Plastids of the locule external surrounding layers then cover two important functions regarding pollen development (Fig. 4): they are the favorite place for starch accumulation in the anther, and they are involved in anther carbohydrate production, performing photosynthesis. These cell layers also participate in the buffer function of the anther wall, together with the connective tissue by storing the surplus of soluble sugars in starch (Clement & Audran, 1995).

Stomata are not present in all anthers. But when they are, they can face the connective tissue, as Keijzer (1987) found, or all around the theca, as in Lilium (Clement et al., 1997).
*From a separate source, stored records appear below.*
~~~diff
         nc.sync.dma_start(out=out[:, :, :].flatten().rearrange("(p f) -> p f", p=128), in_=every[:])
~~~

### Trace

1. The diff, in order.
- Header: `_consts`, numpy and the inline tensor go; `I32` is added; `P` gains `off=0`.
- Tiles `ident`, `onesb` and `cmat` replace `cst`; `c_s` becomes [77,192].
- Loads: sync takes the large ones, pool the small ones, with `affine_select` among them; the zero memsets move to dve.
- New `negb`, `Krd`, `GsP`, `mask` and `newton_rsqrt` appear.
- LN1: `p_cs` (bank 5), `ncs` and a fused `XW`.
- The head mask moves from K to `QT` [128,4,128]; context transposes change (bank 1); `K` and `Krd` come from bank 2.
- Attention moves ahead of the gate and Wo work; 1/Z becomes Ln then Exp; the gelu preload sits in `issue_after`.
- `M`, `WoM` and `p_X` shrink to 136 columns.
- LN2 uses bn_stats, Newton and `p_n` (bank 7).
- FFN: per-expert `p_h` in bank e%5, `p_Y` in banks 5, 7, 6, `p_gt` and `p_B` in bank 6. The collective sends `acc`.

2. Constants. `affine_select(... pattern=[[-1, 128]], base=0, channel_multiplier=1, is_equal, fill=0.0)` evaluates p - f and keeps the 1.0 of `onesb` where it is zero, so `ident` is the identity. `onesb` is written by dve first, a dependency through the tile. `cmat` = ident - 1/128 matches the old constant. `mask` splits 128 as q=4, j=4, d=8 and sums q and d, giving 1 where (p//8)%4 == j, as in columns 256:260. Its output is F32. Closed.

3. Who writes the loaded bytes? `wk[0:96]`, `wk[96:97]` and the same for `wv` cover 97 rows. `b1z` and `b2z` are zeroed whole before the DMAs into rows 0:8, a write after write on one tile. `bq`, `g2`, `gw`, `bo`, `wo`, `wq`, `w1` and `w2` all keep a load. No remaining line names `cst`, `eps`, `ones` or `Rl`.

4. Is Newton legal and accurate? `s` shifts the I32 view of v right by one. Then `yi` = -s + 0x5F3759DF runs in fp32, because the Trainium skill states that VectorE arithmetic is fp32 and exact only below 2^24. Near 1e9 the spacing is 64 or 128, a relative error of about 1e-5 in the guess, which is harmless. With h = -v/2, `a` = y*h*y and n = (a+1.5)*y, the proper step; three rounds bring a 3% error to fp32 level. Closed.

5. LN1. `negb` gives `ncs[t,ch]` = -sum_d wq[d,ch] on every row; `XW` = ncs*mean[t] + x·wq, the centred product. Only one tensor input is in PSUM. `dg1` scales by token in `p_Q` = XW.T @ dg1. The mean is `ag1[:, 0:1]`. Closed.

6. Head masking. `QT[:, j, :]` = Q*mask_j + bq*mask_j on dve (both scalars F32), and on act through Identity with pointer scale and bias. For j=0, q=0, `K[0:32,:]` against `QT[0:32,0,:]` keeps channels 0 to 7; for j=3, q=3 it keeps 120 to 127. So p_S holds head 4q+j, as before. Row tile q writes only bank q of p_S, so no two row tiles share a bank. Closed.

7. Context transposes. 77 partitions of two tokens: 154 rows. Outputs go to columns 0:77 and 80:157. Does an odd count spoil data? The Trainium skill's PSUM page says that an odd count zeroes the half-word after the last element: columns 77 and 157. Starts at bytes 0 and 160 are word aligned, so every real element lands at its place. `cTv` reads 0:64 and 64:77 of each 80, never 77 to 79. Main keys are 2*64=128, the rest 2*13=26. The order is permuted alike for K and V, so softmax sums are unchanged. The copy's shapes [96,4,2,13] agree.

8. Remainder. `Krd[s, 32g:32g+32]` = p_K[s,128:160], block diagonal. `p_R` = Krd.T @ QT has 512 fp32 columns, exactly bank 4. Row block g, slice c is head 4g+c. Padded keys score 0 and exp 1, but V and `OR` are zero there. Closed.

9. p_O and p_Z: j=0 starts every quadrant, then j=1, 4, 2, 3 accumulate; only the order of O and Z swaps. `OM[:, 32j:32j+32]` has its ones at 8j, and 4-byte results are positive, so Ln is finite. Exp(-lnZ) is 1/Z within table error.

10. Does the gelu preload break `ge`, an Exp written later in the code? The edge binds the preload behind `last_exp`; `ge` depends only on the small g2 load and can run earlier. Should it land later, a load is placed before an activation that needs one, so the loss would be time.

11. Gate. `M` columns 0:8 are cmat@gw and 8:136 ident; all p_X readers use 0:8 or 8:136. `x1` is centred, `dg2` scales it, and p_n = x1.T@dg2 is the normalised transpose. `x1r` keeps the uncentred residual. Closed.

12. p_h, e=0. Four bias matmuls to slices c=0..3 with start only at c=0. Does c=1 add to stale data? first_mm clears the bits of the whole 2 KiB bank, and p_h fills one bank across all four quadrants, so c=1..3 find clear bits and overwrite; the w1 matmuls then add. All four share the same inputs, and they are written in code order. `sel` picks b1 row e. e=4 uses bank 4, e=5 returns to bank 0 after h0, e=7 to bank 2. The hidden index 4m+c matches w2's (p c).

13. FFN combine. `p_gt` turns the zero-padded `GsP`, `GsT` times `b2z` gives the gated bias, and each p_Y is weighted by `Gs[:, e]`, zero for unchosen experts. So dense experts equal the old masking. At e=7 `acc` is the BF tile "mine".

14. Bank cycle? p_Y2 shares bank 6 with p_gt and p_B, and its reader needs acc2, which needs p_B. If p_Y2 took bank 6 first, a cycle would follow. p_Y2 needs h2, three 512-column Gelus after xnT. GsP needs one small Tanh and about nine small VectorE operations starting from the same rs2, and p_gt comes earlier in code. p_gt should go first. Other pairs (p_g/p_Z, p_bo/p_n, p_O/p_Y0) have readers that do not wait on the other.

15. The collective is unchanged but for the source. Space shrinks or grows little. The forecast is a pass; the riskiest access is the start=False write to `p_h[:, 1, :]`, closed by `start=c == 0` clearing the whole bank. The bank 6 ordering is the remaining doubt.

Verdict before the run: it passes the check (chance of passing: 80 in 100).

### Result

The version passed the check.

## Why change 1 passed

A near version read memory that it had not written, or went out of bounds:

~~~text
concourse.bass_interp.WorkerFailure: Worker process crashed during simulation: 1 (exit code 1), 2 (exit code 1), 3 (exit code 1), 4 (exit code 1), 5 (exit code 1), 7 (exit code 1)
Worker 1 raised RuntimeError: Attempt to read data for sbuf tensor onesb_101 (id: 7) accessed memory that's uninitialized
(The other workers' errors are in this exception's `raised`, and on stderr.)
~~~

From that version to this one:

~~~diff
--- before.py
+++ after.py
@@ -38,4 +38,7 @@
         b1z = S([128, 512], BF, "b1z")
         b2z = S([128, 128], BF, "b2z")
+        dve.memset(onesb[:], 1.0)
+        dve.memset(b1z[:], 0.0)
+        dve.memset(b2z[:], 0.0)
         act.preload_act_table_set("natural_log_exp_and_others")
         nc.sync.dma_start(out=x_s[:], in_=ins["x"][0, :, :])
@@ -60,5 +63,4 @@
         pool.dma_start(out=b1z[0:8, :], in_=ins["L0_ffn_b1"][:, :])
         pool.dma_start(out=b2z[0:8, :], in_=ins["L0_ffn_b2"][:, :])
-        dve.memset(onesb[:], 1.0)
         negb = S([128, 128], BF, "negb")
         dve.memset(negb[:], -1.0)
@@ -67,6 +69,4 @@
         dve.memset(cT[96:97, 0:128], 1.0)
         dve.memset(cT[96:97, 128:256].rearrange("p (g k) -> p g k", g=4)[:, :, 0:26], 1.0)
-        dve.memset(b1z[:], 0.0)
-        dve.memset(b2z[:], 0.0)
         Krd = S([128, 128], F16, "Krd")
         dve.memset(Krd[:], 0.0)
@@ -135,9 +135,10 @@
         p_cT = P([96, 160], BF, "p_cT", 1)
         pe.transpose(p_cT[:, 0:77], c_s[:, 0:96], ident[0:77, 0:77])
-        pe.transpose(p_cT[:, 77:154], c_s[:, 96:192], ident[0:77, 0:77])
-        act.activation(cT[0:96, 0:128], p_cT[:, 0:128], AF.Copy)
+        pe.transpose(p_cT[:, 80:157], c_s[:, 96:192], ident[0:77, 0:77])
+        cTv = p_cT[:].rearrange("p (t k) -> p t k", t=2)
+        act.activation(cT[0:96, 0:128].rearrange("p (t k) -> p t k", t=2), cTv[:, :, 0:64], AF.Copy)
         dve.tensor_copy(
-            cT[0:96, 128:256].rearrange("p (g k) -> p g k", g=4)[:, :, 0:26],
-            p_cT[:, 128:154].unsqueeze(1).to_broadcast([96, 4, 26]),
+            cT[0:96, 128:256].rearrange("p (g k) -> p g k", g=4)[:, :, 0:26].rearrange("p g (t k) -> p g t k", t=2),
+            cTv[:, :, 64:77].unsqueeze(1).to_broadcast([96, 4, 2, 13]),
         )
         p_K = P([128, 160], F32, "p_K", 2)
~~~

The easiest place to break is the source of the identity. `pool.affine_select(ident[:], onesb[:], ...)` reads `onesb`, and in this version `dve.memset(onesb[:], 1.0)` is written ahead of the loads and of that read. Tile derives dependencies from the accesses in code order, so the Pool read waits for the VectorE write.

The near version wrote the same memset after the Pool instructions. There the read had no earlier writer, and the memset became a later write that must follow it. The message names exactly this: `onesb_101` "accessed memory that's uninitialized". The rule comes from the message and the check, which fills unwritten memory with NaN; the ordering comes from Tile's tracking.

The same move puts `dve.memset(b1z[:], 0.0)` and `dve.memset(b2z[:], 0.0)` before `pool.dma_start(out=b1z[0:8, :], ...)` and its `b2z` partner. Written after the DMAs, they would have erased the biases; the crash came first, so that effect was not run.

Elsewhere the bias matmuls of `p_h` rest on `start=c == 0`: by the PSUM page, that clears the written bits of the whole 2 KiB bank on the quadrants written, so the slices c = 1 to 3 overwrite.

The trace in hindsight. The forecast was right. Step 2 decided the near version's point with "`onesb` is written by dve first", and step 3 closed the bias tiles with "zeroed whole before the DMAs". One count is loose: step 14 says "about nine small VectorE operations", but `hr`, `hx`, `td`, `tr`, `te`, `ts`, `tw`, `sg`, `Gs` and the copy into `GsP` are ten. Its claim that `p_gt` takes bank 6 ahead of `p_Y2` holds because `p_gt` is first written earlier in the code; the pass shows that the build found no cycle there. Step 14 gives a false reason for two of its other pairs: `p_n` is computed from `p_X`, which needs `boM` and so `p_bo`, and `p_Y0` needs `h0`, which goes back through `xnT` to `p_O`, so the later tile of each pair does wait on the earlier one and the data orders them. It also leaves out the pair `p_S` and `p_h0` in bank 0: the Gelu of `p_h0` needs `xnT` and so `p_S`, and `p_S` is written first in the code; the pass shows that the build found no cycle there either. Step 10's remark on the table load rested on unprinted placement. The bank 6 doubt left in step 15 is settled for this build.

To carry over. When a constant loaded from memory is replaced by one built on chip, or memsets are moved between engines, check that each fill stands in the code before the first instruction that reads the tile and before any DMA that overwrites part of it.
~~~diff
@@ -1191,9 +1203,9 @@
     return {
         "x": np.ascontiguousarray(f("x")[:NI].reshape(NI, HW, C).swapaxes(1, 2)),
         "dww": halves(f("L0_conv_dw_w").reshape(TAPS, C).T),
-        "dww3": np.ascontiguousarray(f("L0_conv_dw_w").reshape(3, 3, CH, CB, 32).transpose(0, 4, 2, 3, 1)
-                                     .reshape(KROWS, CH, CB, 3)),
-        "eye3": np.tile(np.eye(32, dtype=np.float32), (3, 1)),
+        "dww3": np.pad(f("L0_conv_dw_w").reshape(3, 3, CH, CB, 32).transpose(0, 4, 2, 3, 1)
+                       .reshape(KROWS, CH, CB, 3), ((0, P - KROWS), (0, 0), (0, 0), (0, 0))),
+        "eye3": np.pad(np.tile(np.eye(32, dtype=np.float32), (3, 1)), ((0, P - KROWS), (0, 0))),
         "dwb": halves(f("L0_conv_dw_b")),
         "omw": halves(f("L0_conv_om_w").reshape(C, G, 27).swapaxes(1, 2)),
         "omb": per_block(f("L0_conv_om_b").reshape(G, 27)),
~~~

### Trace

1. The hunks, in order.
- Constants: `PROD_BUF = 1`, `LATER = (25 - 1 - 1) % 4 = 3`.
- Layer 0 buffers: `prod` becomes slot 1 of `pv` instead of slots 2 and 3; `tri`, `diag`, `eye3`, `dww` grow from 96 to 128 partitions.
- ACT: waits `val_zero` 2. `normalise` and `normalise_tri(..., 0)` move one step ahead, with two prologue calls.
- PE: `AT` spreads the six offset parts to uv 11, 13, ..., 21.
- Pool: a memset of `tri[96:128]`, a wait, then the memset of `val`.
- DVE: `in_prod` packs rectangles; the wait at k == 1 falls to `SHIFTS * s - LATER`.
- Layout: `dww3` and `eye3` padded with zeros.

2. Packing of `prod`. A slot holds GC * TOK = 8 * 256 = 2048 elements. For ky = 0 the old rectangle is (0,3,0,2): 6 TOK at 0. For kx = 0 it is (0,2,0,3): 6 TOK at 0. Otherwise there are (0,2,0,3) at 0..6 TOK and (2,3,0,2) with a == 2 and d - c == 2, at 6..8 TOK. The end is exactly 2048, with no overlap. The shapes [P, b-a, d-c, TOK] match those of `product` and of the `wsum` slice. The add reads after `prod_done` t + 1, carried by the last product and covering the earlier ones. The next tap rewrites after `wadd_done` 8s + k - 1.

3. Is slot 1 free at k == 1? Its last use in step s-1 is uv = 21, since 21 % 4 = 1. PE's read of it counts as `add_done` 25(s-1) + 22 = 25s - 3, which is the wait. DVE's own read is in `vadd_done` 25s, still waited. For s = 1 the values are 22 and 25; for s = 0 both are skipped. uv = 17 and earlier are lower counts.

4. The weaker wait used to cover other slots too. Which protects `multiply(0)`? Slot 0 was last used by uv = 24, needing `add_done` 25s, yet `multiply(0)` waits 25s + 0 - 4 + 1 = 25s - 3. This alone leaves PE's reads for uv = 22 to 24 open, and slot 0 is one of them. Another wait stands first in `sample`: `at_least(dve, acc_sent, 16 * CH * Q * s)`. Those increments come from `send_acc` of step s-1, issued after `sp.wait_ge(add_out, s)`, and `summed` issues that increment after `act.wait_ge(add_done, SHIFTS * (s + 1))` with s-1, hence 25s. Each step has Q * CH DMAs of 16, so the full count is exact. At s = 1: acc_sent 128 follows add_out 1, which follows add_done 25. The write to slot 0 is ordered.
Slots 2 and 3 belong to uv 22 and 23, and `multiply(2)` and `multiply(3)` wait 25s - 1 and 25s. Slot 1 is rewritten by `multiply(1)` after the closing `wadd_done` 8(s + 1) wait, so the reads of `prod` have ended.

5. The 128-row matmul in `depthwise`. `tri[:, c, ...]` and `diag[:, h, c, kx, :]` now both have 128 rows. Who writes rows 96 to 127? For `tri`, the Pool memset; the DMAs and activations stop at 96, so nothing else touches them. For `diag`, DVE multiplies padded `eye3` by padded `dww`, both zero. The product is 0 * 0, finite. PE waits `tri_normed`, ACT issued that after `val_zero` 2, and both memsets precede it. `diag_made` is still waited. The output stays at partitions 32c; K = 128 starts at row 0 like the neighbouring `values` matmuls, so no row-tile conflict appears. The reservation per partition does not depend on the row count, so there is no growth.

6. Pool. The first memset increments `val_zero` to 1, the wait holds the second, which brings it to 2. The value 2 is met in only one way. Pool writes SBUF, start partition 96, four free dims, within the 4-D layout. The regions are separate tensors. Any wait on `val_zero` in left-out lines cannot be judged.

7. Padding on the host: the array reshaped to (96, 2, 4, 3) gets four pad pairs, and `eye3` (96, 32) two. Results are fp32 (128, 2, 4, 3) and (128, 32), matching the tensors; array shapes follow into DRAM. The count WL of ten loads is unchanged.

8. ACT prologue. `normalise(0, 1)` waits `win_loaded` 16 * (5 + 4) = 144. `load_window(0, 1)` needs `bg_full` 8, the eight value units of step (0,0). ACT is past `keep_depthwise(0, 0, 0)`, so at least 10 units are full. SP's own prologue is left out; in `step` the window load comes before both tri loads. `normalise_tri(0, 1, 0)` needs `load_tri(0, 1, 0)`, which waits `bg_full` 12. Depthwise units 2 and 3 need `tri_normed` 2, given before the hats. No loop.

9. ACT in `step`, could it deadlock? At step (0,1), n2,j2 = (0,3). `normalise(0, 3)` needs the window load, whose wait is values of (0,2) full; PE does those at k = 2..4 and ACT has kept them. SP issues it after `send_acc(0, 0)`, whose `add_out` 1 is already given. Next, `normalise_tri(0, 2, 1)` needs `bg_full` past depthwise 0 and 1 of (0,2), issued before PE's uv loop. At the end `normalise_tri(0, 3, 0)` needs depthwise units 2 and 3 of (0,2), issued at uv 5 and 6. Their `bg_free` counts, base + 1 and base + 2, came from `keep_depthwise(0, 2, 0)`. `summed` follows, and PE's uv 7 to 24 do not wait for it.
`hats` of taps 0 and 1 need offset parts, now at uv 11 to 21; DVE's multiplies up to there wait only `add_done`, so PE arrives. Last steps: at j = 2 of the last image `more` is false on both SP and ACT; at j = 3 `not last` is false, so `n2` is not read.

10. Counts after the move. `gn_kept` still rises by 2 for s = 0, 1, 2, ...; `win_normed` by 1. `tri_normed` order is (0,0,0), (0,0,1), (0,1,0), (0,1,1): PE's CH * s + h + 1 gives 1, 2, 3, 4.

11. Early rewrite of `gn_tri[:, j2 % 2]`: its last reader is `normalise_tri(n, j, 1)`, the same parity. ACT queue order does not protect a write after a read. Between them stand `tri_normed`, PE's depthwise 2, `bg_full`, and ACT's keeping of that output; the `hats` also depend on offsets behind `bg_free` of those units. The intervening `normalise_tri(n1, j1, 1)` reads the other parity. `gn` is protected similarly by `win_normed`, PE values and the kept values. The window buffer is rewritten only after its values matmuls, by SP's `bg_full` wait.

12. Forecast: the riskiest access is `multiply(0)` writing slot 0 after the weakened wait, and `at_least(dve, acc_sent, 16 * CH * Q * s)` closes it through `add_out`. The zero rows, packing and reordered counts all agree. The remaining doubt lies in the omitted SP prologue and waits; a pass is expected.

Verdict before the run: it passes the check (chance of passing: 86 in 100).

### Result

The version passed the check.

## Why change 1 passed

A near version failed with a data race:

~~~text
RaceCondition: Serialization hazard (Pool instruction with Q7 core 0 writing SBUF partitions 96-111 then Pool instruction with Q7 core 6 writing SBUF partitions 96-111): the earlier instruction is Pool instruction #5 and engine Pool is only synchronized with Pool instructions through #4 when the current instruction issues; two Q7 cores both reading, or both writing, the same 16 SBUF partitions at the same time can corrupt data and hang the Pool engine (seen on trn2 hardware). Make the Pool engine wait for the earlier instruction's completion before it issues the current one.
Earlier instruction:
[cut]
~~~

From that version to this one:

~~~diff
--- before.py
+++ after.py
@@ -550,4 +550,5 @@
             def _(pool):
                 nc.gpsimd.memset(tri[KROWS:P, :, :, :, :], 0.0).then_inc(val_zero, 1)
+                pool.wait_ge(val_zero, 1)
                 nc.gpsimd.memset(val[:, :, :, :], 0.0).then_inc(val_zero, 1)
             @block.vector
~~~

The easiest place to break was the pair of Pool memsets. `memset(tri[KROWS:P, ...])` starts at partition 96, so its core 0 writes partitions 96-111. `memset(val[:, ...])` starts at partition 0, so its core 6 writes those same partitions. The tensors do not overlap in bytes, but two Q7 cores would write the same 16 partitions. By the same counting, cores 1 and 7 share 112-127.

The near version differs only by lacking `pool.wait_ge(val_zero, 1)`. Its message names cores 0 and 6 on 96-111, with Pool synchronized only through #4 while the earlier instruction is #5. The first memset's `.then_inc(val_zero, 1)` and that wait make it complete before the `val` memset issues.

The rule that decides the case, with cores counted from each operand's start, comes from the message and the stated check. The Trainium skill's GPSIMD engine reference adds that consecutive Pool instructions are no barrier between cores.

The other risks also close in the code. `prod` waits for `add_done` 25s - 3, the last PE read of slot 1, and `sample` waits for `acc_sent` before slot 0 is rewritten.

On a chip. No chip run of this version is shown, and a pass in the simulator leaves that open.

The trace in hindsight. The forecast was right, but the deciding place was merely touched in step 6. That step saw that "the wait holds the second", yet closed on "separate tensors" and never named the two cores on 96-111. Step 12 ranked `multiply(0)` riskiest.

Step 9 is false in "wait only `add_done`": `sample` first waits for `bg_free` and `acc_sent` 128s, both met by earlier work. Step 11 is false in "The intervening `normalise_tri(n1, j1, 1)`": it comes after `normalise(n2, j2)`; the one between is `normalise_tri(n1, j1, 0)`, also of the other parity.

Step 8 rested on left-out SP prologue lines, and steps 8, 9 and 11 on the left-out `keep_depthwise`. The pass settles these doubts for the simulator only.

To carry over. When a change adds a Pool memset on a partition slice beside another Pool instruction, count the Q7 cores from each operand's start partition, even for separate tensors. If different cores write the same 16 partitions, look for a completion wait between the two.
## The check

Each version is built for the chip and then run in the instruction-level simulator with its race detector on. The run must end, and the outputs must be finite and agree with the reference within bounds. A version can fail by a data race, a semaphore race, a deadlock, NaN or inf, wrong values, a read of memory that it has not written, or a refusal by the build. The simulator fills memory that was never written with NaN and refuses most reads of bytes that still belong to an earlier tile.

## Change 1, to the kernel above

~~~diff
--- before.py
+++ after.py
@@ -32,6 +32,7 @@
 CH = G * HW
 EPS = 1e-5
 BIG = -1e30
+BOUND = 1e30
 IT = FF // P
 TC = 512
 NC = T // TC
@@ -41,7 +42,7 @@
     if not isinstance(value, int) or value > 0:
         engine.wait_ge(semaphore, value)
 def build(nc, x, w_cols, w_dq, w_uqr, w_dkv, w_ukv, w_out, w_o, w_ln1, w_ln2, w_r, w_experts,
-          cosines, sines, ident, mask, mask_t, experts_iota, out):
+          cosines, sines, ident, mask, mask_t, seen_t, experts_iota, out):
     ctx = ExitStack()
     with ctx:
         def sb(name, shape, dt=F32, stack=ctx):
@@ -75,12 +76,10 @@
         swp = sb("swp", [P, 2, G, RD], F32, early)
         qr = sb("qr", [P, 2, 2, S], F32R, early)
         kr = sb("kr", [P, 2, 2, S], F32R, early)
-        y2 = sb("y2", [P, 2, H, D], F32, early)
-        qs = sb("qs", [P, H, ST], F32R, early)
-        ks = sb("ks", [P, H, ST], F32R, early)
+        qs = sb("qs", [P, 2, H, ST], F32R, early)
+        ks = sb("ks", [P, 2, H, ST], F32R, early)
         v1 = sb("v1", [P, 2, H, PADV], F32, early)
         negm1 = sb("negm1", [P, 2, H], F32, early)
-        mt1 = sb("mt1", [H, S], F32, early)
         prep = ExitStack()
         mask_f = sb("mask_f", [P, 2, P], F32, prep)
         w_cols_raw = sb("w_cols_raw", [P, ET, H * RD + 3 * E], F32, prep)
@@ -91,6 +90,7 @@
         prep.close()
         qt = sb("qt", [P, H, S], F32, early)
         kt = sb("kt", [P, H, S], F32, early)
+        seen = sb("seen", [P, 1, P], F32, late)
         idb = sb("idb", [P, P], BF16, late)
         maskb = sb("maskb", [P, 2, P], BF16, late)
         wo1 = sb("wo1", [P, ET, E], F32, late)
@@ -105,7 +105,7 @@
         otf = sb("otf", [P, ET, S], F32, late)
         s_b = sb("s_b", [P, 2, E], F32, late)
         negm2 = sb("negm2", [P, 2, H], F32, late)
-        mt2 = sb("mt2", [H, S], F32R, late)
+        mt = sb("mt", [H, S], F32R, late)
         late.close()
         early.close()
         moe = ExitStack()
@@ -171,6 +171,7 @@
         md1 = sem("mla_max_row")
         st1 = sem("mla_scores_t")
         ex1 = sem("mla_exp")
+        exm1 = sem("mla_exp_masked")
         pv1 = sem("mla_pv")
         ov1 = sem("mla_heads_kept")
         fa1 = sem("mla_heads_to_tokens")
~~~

Plastids in the anther stomata are chloro-amyloplasts (Clement et al., 1994), acting in the opening of guard cells during the photosynthetic process or acting during anther dehydration before they open (Keijzer, 1987).

Data are still lacking concerning plastids in the outer anther wall, although they may play important functions, especially by synthesizing carbohydrates for internal tapetum and pollen grains, as well as controlling the amount of sugars reaching the developing pollen grains.

IV. The Tapetum

Elaioplast is the final stage of tapetal plastid development (Fig. 2E), but this is reached in different ways according to the species with respect to the onset of the process (Fig. 5). In most cases, tapetal proplastids undergo division during the early stages of microsporogenesis and next develop into elaioplasts (Dickinson, 1973; Pacini & Juniper, 1979b; Keijzer & Willemse, 1988a; Murgia et al., 1991; Pacini et al., 1992a; Weber, 1992, 1996; Giampolini et al., 1993; Hesse & Hess, 1993; Hess & Hesse, 1994; Clement et al., 1998). Then plastids have three possible fates (Pacini, 1997), mainly according to the mode of pollination.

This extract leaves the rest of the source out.